The plot is a serviceable device to introduce characters who need have no relationship to one another, and to guarantee conflict and drama. We are all indoctrinated in the wisdom of psychobabble, and know that by the end of the film some of the characters will have learned to deal with the anger, others will have stopped playing old tapes, and with any luck at all there will even be a romance.

The screenplay by Michael Bacall and Blayne Weaver finds no new approaches to the material, but it does a skillful job of assembling the characters and watching them struggle for position within the group dynamic. Don Cheadle, who plays the counselor, has a thankless task, since the heroes and heroines will all eventually heal themselves, but Cheadle is a fine actor and finds calm and power in the way he tries to reason with them: "You don't think you chose the actions that caused you to be in this room with me?" Joseph Gordon-Levitt, from "Third Rock from the Sun," shows the dark side of his funny TV personality, as Lyle, a newcomer to the group, who was institutionalized for outbursts of angry violence in school, one leading to the serious injury of a classmate. His challenge now is to some learn to control his rage despite the provocations of the aggressive fellow inmate Mike (Elden Henson), who learns how to push his buttons. He shows promise as a serious actor.

With admirable economy, the screenplay provides him not only with an antagonist, but also with a close friend (his Native American roommate Kenny (Cody Lightning), and a romance (with Tracey, played by Zooey Deschanel). In stories of this sort, a minority group member who is the best friend of the hero has a disquieting way of dying when the movie requires a setback, just as the romance must seem to have ended, just before it finds a new beginning.

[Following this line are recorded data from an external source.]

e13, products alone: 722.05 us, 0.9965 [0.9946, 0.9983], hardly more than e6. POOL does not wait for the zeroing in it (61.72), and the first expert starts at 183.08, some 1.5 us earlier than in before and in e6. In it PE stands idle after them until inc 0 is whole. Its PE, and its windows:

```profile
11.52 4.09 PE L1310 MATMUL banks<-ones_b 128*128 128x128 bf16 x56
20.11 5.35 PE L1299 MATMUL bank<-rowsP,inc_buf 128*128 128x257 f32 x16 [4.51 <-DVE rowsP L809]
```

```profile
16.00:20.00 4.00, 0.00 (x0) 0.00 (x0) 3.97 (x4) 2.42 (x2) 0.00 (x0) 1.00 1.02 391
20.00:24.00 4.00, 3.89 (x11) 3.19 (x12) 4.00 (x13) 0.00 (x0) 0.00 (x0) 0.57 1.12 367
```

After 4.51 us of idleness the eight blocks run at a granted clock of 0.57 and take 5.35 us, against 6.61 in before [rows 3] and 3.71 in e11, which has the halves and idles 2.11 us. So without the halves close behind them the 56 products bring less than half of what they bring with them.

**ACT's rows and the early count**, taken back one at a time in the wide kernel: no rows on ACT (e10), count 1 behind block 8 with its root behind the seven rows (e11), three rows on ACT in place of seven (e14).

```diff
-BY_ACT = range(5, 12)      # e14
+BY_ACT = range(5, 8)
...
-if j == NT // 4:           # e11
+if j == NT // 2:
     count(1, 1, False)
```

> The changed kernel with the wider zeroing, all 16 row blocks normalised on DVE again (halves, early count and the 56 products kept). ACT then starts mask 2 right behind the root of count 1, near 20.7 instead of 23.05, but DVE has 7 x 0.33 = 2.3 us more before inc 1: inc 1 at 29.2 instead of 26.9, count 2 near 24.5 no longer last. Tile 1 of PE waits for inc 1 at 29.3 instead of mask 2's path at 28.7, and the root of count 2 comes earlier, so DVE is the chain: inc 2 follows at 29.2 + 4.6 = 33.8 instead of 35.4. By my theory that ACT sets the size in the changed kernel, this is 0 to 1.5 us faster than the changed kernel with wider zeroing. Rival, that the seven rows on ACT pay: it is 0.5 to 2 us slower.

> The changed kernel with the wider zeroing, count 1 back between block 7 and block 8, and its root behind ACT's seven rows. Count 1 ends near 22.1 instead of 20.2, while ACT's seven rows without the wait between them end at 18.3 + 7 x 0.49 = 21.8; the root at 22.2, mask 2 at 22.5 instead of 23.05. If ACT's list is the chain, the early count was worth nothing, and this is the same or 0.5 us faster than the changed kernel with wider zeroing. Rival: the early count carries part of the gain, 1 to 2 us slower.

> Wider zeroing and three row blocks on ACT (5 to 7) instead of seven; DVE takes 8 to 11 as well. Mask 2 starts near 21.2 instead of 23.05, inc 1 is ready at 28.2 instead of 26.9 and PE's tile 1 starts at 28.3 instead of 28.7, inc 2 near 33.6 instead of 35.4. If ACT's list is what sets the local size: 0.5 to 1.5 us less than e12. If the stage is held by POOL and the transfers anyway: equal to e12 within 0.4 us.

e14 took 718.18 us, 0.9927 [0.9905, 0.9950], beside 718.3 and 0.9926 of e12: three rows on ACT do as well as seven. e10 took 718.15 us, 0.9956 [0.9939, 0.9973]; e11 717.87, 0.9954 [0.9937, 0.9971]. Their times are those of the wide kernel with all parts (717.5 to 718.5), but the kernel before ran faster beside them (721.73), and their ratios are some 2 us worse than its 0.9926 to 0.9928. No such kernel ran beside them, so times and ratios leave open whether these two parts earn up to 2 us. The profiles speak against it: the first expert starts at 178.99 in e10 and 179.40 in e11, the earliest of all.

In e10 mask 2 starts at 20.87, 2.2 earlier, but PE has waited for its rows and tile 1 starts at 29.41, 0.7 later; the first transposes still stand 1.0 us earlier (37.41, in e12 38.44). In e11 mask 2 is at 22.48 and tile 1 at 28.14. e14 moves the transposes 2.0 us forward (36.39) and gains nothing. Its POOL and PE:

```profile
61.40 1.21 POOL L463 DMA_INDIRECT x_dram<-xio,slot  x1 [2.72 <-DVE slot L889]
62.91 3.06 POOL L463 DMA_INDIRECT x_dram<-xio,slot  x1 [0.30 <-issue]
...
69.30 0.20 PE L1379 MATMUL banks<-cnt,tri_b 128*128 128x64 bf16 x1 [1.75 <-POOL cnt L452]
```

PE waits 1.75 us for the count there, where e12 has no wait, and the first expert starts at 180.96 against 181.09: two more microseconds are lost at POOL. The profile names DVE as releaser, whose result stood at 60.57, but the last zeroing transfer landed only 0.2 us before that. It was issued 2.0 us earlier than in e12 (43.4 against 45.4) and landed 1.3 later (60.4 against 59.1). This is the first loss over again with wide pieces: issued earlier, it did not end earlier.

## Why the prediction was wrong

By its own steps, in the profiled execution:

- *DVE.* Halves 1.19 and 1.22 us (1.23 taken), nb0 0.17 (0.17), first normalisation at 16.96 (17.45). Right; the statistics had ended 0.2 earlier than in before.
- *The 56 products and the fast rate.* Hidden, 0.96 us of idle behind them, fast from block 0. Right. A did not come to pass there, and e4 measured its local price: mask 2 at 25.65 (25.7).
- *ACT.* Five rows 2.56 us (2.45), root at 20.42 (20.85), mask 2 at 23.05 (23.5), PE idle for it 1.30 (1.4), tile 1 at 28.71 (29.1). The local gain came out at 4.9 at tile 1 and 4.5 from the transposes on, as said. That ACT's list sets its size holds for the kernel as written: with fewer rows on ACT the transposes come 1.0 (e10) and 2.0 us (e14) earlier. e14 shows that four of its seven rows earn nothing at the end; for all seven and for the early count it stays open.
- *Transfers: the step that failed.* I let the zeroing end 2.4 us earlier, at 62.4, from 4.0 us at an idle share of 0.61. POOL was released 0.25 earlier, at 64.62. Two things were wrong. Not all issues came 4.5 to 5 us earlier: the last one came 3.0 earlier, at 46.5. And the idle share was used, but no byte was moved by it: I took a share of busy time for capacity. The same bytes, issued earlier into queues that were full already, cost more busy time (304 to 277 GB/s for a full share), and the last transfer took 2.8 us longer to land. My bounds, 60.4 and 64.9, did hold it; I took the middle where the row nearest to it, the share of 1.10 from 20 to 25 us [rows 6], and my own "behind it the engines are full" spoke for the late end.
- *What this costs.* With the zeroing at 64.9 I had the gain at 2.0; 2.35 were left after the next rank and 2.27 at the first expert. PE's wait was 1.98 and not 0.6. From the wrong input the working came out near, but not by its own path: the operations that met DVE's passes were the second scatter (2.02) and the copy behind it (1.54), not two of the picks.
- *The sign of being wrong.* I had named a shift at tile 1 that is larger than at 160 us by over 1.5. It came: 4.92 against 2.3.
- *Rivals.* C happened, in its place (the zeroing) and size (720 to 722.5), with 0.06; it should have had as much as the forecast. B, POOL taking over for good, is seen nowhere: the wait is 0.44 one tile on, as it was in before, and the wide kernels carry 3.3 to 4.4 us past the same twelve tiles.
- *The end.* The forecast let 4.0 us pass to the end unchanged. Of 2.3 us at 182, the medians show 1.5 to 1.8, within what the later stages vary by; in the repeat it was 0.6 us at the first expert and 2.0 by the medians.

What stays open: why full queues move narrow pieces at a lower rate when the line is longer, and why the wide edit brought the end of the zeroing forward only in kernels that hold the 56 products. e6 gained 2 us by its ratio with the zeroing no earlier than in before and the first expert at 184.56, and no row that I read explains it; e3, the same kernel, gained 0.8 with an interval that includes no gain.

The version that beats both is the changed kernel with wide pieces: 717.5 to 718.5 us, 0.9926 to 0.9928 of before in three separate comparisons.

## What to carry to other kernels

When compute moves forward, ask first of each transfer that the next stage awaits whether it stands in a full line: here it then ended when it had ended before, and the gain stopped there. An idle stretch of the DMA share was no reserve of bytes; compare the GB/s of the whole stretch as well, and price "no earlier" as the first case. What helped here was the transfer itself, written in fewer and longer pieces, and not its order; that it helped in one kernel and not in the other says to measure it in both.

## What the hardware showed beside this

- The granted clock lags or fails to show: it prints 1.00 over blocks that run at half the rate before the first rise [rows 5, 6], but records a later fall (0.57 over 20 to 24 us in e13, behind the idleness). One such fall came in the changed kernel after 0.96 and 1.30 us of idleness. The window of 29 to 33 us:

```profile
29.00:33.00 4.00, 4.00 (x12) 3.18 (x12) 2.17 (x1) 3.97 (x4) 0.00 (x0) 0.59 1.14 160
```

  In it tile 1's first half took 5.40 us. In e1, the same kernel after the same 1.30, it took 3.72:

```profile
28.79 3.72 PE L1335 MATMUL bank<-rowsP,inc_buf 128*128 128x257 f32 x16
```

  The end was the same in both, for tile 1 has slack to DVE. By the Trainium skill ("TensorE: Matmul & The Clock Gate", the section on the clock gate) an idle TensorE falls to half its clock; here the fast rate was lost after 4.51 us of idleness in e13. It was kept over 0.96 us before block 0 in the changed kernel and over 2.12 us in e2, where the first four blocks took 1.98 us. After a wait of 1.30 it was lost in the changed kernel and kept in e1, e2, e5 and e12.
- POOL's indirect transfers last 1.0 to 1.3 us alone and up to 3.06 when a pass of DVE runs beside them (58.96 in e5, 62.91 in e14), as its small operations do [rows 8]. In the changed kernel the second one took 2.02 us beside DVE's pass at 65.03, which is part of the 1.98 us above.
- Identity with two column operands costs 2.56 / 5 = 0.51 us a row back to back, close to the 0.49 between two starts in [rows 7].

If the movie is not original, at least it's a showcase for the actors and writers. It does not speak as well, alas, for director Jordan Melamed and his cinematographer, Nick Hay. The movie was shot on video, which is an appropriate choice, giving the story an immediate, pseudo-documentary quality, but Melamed and Hay made an unfortunate decision to use the hand-held style that specializes in gratuitous camera movement, just to remind us it's all happening right now. There are swish-pans from one character to another, an aggressive POV style, and so much camera movement that we're forced to the conclusion that it's a deliberate choice. A little subtle hand-held movement creates a feeling of actuality; too much is an affectation.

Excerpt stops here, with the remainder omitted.